Materi ketiga tentang teknis pelaksanaan persidangan perkara perdata dan perkara pidana di pengadilan secara elektronik serta kendala-kendala yang dihadapi dalam implementasi Perma Nomor 1 Tahun 2019 dan Perma Nomor 4 Tahun 2020 (berdasarkan sudut pandang Advokat). disampaikan oleh Bapak Dr. Ariyanto, S.H.,C.N.,M.H selaku advokat. Para Advokat sangat mengapresiasi adanya perma ini, karena adanya e-court sangat membantu advokat dalam pelaksanaannya kepentingan klien guna memenuhi asas peradilan yang sederhana, cepat dan biaya ringan. Hal ini juga mempengaruhi biaya cost operasional yang dikeluarkan oleh klien menjadi tidak besar. Dengan adanya e-court ada transparansi putusan pengadilan yang dapat diakses oleh public. Hal ini juga dapat mempersempit interaksi langsung (nepotiseme) antara Advokat dan hakim dan Pegawai Pengadilan.

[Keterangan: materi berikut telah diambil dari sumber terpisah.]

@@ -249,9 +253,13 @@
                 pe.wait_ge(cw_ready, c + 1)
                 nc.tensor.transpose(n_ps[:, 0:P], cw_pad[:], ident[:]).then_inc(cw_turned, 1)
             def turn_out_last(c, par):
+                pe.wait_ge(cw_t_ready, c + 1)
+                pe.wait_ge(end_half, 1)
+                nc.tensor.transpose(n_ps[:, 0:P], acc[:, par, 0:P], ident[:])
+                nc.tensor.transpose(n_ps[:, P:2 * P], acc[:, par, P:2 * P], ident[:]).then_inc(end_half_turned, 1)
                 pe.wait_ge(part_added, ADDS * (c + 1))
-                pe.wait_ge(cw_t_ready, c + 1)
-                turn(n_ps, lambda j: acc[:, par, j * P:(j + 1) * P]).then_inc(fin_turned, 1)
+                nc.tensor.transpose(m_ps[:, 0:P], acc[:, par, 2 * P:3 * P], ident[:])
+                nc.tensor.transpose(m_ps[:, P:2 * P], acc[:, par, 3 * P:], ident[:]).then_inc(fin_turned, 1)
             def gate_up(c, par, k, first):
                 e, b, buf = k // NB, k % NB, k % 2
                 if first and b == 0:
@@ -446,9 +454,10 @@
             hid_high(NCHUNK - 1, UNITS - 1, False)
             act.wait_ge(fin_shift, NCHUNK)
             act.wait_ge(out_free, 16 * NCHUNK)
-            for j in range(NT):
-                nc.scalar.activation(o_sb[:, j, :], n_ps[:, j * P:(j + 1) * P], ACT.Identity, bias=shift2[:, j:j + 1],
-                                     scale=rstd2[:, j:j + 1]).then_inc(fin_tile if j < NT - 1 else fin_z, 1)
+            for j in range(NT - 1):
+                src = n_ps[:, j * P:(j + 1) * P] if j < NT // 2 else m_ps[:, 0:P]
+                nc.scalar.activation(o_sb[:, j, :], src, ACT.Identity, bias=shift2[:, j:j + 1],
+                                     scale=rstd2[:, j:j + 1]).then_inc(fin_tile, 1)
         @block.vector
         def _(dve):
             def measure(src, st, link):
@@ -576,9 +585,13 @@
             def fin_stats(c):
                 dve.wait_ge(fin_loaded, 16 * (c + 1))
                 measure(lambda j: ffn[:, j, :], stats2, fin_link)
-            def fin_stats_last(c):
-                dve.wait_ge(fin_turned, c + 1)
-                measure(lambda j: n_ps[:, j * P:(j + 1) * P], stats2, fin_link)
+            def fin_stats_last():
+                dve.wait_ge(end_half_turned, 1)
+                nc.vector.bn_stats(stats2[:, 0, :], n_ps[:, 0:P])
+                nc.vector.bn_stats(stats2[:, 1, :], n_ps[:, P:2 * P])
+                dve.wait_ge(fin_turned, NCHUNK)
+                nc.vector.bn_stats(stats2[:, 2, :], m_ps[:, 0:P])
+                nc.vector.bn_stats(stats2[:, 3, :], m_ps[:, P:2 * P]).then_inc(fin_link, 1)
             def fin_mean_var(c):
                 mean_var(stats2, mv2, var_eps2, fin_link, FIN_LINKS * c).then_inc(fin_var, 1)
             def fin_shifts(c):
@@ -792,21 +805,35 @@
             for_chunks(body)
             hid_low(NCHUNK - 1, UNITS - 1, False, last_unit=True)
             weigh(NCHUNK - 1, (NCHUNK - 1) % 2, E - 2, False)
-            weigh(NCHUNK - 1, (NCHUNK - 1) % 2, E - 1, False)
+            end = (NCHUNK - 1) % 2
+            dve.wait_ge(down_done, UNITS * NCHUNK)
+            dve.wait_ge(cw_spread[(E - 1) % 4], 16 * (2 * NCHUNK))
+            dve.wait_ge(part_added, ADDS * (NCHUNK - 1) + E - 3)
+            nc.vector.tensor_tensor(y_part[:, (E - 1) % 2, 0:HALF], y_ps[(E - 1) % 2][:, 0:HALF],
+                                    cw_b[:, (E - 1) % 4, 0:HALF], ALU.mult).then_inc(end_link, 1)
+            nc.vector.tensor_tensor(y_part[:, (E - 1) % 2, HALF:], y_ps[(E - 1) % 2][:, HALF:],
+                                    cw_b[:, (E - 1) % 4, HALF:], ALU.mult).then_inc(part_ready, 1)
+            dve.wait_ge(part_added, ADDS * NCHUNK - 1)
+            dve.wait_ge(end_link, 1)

Peserta Webinar sangat antusias mendengarkan pemaparan dari narasumber yang ahli di bidangnya. Hal tersebut dibuktikan dengan adanya pertanyaan dari peserta yang berasal dari Fakultas Hukum UII. Pelaksanaan Webinar secara lengkap dapat dilihat dalam youtube Pusdiklat FH UII dengan link berikut:
Kegiatan ini ditutup dengan closing statement dari bapak Wahyu Sudrajat Meskipun dengan berbagai kendala yang ada dalam penerapan e-court dan e -litigasi ini, harus kita jadikan tantangan untuk maju lebih jauh lagi dalam hal digitalisasi proses litigasi, kendala pasti ada apalagi kita memang dipaksa dengan keadaan saat ini bukan hanya dipengaruhi oleh revolusi industy 4.0 namun juga kendala yang diakibatkan oleh pendemi covid 19 yang menyebabkan perubahan dalam banyak hal, jika hanya berbicara revolusi 4.0 kita tidak akan takut datang ke persidangan namun saat ini kita juga diberengi dengan ketakutan pada hal yang tidak terlihat (covid). Hal ini juga bukan hanya berbicara digitalisasi dalam hal litigasi saja, namun juga dilihat dari sisi keadilan. Selain kualitas sistemnya sudah bagus yang mana hakim tidak hanya canggih dalam menjalankan e-court namun hakim juga dapat memberikan pertimbangan putusannya yang berkualitas.
Diharapkan juga kedepannya, kita tidak hanya terfokus untuk mendorong Mahkamah Agung dalam digitalisasi litigasi namun juga kita harus mendorong digilatisasi pada tingkat penyelidikan dan penuntutan dalam system peradilan pidana.